Pharvaris has secured approximately $175 million through a public offering of ordinary shares, with funds expected to support the continued development of its oral bradykinin B2 receptor antagonist therapies for hereditary angioedema (HAE) and related conditions.

The Switzerland-based company is advancing deucrictibant, a selective oral B2 receptor antagonist currently in late-stage trials for both on-demand and prophylactic use in HAE. This rare genetic disease, characterised by recurring and potentially life-threatening swelling, affects approximately 1 in 50,000 people and remains an area of ongoing clinical need. Pharvaris is also exploring applications for acquired angioedema due to C1 inhibitor deficiency (AAE-C1INH), a condition with overlapping pathophysiology.

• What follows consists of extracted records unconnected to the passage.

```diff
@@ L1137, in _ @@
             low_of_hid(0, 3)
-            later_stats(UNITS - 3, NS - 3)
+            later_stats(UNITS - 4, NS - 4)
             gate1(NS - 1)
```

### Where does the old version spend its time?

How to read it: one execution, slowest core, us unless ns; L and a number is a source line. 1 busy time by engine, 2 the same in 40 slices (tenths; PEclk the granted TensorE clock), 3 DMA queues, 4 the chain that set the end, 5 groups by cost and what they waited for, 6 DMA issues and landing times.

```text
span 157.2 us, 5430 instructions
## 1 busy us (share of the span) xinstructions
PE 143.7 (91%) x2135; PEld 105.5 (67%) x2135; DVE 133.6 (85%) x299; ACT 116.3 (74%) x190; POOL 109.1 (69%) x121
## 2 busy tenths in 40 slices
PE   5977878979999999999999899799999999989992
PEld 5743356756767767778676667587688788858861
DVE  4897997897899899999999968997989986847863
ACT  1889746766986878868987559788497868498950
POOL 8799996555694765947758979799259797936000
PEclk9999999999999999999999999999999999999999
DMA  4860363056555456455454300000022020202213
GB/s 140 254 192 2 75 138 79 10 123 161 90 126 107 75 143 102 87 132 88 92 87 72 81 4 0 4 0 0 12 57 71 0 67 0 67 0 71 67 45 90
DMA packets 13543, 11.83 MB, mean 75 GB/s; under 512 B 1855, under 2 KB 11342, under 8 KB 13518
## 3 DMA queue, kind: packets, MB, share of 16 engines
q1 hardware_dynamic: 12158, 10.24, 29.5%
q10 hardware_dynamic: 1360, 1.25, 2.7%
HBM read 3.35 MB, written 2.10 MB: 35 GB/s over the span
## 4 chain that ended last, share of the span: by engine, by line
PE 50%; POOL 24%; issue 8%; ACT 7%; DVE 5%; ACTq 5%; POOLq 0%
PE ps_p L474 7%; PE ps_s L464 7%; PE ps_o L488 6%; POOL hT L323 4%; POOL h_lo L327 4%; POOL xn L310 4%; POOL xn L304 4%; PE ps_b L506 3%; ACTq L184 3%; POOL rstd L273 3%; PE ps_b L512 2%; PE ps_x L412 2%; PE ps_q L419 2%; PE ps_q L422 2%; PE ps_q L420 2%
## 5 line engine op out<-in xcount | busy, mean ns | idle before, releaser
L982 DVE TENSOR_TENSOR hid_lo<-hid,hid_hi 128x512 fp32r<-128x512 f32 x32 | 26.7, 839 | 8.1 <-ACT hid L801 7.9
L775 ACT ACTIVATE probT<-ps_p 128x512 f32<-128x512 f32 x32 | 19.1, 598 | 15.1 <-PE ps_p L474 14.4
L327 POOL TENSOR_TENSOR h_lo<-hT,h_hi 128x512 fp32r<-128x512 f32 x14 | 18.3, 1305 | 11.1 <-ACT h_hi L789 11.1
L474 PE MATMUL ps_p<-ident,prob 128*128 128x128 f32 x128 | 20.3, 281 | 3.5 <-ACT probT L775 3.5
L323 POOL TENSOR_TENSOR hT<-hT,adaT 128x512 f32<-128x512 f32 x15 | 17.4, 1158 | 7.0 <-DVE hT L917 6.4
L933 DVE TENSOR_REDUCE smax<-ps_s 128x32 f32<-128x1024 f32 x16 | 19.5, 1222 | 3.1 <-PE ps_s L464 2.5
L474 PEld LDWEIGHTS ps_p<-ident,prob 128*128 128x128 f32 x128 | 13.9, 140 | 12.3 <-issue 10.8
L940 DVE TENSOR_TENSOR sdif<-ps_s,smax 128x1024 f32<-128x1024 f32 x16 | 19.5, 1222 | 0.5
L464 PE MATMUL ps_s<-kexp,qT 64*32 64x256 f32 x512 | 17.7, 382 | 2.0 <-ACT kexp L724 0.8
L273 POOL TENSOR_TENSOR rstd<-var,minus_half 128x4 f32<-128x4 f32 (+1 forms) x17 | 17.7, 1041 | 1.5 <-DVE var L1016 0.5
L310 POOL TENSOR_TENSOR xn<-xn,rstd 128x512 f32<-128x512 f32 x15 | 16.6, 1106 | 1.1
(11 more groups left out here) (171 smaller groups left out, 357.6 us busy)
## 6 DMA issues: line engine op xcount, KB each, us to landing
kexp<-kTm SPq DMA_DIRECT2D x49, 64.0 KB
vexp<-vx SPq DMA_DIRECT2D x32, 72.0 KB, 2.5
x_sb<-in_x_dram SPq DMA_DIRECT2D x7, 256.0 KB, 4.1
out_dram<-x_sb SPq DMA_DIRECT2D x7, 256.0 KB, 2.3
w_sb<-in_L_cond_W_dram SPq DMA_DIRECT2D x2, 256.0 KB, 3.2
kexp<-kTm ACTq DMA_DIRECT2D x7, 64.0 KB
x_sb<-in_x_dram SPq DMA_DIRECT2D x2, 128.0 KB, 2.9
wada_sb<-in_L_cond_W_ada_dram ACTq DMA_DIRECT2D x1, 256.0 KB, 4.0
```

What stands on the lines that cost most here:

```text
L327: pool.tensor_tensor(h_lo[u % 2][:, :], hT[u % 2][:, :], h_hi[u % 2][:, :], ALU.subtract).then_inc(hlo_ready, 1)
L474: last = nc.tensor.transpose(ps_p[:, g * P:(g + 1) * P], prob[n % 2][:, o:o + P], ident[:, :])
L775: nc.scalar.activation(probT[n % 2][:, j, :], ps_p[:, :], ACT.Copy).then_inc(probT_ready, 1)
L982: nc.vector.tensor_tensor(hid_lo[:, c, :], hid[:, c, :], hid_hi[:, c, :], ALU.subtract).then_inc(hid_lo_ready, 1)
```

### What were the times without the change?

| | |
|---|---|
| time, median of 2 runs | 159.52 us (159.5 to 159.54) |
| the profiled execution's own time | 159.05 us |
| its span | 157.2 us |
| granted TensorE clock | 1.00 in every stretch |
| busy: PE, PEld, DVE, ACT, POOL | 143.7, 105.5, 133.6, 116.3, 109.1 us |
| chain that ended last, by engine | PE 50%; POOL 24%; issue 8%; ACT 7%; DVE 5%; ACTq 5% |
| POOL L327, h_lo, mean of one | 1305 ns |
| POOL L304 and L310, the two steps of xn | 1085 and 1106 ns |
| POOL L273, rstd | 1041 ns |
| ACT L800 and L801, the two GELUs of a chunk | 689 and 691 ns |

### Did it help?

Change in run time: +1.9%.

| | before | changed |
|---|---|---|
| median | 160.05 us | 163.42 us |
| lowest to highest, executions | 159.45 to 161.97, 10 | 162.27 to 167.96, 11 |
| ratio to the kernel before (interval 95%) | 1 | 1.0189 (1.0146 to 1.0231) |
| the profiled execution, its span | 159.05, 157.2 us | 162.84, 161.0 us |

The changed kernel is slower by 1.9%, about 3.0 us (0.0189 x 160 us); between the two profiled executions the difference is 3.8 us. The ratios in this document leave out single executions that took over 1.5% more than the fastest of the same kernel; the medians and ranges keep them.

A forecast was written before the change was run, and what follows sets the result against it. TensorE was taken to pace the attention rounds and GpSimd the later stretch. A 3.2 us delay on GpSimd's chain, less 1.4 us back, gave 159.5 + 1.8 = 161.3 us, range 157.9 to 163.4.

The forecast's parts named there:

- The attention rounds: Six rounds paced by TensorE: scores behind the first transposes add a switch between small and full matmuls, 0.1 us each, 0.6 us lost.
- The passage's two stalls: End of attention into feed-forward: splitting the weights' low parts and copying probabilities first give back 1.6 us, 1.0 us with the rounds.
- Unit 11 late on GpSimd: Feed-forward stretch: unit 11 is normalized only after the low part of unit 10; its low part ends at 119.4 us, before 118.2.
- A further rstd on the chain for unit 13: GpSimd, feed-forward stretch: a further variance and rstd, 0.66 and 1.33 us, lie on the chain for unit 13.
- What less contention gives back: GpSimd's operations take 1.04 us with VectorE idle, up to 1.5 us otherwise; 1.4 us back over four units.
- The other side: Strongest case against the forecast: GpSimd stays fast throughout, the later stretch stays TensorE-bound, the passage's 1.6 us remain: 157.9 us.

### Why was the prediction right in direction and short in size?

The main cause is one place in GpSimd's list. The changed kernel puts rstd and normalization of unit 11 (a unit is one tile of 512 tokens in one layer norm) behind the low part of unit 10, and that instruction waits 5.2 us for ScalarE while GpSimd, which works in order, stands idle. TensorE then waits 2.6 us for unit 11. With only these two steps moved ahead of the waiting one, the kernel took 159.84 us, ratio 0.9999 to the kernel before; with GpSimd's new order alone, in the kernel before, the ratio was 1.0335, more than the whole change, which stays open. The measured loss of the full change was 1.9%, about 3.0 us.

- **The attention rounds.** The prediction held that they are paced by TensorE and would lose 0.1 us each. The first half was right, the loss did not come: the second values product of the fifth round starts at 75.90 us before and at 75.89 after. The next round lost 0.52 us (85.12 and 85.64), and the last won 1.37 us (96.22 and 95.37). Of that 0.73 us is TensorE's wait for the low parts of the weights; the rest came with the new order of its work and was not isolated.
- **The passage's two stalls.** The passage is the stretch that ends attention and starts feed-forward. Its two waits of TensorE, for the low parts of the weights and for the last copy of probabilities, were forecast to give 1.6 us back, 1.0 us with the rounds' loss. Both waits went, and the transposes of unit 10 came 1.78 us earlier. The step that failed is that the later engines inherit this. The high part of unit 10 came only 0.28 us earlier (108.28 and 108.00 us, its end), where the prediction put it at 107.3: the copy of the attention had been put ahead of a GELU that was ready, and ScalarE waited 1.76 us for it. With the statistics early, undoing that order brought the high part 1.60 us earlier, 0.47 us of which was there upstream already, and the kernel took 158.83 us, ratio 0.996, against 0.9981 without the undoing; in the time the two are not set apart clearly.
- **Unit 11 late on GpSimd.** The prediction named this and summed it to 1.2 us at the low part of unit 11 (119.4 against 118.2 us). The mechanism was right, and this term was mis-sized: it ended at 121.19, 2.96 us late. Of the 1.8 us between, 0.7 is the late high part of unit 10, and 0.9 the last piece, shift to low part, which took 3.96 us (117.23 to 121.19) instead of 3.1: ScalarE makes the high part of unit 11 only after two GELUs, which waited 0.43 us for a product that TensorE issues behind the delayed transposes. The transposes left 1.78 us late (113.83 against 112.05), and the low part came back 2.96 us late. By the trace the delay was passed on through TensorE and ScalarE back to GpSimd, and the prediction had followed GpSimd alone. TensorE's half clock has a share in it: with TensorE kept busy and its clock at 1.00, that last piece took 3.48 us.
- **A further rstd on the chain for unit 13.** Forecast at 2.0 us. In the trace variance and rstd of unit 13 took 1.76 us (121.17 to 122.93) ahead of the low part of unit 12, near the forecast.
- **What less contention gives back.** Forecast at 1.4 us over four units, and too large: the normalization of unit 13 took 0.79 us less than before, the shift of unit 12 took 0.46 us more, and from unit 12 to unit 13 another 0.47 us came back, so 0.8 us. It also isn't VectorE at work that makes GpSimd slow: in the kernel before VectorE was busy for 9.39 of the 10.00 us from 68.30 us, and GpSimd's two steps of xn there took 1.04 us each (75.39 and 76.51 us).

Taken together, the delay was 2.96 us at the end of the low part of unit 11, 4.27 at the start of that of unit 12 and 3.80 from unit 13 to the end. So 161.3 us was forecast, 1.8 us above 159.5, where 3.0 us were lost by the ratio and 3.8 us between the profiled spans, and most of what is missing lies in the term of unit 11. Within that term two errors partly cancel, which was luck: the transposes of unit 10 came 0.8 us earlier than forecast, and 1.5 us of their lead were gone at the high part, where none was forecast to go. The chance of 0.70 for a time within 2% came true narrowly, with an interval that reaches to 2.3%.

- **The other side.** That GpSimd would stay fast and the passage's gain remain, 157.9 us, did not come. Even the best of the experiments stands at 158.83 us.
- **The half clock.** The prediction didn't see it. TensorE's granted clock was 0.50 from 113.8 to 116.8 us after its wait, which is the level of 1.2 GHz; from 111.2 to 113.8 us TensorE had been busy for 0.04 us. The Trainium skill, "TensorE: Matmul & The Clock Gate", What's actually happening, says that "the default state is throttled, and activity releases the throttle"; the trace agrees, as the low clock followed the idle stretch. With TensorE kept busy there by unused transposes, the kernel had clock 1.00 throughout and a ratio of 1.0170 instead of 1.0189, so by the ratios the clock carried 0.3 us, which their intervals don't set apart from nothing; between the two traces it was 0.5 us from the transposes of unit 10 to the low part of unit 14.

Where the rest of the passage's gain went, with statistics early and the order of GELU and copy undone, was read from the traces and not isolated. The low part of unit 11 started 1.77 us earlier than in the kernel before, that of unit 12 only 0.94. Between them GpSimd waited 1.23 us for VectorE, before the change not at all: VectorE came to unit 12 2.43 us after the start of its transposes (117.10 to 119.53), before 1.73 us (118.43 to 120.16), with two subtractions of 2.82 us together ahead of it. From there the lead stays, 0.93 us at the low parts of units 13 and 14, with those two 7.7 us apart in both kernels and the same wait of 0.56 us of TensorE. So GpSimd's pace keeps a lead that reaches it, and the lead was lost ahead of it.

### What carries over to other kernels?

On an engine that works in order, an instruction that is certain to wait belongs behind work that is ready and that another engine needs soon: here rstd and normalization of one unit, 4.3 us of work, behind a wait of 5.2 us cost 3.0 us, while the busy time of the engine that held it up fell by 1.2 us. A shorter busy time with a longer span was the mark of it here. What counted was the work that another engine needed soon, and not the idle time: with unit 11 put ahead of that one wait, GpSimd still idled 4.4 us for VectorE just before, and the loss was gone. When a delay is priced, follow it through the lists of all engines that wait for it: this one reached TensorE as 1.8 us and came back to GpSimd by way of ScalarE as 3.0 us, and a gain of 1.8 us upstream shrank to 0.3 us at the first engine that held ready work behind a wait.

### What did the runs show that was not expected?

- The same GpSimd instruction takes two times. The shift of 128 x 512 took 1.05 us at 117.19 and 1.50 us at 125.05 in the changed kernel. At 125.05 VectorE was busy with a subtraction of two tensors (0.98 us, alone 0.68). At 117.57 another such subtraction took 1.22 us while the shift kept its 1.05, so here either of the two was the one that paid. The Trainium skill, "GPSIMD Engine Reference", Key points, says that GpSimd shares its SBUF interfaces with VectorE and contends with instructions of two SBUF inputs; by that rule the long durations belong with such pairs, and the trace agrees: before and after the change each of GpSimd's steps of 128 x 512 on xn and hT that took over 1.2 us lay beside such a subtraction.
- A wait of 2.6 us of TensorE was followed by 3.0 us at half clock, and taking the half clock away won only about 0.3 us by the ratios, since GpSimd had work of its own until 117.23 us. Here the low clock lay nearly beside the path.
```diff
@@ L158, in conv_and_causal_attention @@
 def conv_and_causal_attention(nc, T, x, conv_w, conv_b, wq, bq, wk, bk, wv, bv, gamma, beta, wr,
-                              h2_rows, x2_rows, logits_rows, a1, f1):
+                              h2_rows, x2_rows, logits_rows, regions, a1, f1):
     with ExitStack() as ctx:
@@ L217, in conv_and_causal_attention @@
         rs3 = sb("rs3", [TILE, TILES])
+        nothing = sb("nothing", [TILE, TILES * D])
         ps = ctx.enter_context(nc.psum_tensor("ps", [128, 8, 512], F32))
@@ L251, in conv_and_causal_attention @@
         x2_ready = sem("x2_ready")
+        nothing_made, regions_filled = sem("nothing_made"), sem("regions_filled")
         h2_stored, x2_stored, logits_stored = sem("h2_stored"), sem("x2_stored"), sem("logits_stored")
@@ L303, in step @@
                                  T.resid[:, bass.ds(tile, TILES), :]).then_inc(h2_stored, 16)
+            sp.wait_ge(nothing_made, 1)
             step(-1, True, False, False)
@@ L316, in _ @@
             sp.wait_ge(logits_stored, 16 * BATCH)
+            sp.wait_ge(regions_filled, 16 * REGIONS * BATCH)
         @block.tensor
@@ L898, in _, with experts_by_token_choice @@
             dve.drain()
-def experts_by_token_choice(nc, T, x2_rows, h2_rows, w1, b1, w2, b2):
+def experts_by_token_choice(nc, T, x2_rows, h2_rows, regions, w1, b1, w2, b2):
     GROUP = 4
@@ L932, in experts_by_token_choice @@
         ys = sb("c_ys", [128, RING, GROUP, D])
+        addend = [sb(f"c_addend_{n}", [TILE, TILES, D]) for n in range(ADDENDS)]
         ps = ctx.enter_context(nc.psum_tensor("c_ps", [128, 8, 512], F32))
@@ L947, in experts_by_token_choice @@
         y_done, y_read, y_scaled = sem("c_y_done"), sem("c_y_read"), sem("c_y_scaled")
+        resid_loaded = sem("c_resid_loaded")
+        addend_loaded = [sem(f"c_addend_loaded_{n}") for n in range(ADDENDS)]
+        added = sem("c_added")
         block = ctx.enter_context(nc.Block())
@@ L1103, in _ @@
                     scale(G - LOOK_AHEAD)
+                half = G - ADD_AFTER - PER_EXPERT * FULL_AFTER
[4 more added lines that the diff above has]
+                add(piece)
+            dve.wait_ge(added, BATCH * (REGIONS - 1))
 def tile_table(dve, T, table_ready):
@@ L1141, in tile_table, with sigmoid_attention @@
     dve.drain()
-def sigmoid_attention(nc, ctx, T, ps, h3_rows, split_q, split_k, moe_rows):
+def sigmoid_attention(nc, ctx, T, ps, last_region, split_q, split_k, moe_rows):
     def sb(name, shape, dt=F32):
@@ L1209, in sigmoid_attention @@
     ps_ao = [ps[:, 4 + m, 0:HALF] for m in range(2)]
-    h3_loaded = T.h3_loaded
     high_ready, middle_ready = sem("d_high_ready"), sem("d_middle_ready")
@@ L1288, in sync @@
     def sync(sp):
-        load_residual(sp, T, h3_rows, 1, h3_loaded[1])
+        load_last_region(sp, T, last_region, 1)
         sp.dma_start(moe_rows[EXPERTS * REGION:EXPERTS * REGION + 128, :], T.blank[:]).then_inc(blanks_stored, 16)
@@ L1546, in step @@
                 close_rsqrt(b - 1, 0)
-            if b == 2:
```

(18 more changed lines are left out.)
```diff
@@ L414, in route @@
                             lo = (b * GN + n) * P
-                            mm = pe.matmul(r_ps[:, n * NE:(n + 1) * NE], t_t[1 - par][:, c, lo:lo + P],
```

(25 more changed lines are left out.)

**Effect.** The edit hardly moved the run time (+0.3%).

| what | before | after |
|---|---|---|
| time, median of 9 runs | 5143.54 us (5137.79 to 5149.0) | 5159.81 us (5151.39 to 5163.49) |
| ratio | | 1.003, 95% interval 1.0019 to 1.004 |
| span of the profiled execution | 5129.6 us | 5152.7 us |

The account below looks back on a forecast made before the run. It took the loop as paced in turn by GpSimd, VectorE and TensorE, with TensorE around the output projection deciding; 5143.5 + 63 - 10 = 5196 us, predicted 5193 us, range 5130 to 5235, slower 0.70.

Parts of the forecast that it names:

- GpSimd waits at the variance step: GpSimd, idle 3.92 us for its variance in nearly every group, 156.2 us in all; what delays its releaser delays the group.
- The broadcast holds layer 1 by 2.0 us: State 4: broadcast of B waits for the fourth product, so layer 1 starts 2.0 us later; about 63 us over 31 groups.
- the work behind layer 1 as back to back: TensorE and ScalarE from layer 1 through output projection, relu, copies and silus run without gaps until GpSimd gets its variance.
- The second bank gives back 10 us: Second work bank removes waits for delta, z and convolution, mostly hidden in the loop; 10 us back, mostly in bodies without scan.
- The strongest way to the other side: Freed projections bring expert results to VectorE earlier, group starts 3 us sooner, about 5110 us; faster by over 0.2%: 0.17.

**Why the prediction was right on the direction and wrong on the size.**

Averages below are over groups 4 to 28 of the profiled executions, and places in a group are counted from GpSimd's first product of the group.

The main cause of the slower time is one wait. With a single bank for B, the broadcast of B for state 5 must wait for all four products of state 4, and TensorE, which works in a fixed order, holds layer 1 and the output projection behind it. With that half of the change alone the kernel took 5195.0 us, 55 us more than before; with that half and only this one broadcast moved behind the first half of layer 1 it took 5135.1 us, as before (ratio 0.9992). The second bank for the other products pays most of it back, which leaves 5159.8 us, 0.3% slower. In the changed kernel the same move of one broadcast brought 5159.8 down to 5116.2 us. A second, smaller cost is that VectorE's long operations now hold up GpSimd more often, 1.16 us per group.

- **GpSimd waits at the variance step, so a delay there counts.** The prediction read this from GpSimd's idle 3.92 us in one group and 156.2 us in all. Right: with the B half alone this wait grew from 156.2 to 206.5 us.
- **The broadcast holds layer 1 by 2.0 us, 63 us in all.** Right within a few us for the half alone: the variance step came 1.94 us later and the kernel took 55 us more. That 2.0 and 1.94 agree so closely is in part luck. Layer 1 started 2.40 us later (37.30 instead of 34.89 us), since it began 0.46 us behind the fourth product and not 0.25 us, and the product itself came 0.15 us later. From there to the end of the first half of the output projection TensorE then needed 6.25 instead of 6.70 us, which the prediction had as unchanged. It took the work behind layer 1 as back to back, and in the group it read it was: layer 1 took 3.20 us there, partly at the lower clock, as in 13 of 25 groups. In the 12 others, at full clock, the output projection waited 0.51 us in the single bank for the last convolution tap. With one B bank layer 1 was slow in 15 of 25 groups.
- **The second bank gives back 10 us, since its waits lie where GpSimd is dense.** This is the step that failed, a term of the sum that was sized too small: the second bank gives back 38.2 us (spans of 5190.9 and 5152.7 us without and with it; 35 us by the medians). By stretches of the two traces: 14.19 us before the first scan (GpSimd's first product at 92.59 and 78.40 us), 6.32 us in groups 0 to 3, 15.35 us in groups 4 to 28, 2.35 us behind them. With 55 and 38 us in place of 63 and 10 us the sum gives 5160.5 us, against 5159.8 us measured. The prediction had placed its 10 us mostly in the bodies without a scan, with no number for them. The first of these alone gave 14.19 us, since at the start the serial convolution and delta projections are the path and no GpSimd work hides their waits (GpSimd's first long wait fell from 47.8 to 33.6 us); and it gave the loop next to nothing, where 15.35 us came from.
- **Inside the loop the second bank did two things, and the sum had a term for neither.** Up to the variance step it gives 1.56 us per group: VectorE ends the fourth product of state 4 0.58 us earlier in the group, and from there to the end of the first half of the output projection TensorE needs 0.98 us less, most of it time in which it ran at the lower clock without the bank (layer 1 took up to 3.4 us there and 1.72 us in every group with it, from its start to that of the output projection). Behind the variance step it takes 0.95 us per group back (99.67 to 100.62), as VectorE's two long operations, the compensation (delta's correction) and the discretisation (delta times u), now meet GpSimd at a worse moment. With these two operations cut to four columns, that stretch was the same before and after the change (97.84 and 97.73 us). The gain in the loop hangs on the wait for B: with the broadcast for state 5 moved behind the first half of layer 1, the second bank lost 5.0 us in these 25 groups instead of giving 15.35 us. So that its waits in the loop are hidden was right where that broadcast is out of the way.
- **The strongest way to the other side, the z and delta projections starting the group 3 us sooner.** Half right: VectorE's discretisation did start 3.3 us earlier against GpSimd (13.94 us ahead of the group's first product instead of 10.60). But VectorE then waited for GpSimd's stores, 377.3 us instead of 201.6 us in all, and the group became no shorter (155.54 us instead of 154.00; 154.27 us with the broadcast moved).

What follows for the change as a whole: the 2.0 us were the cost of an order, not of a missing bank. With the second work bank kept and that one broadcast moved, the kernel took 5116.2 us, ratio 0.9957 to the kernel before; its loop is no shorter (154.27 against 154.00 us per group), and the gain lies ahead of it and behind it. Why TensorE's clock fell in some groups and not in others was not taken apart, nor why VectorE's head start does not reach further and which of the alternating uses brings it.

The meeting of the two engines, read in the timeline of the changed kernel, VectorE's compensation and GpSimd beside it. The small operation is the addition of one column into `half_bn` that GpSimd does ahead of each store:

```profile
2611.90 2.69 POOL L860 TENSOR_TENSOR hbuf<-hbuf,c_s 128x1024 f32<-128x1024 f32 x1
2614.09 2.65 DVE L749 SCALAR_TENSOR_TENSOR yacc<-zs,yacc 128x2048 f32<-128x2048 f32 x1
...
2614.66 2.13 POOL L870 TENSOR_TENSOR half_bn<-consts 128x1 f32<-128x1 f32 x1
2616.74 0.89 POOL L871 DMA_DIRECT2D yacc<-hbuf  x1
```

Current standard-of-care treatments for HAE are largely injectable, including monoclonal antibodies and plasma-derived therapies. Pharvaris is among a new generation of companies aiming to simplify disease management by offering oral alternatives without compromising on efficacy.

The capital raise included 8.25 million ordinary shares priced at $20.00 each and 500,000 pre-funded warrants sold to a single investor. The offering was upsized due to demand, and the company has granted underwriters a 30-day option to purchase up to 1.3 million additional shares. The transaction is expected to close around July 24, subject to customary conditions.

All shares and pre-funded warrants in the offering are being sold by Pharvaris. The company is listed on Nasdaq under the ticker PHVS. Morgan Stanley, Leerink Partners, Cantor, Oppenheimer & Co., and Van Lanschot Kempen acted as joint book-running managers for the offering.

The funding will support Pharvaris’ ongoing development of deucrictibant as it moves toward potential regulatory submission. The candidate is designed to block the bradykinin B2 receptor and reduce vascular permeability—addressing the root cause of swelling in both HAE and AAE-C1INH.

With growing demand for oral therapies in rare disease areas, Pharvaris’ platform reflects a broader trend toward more convenient, patient-centric treatment models in immunology and genetic conditions.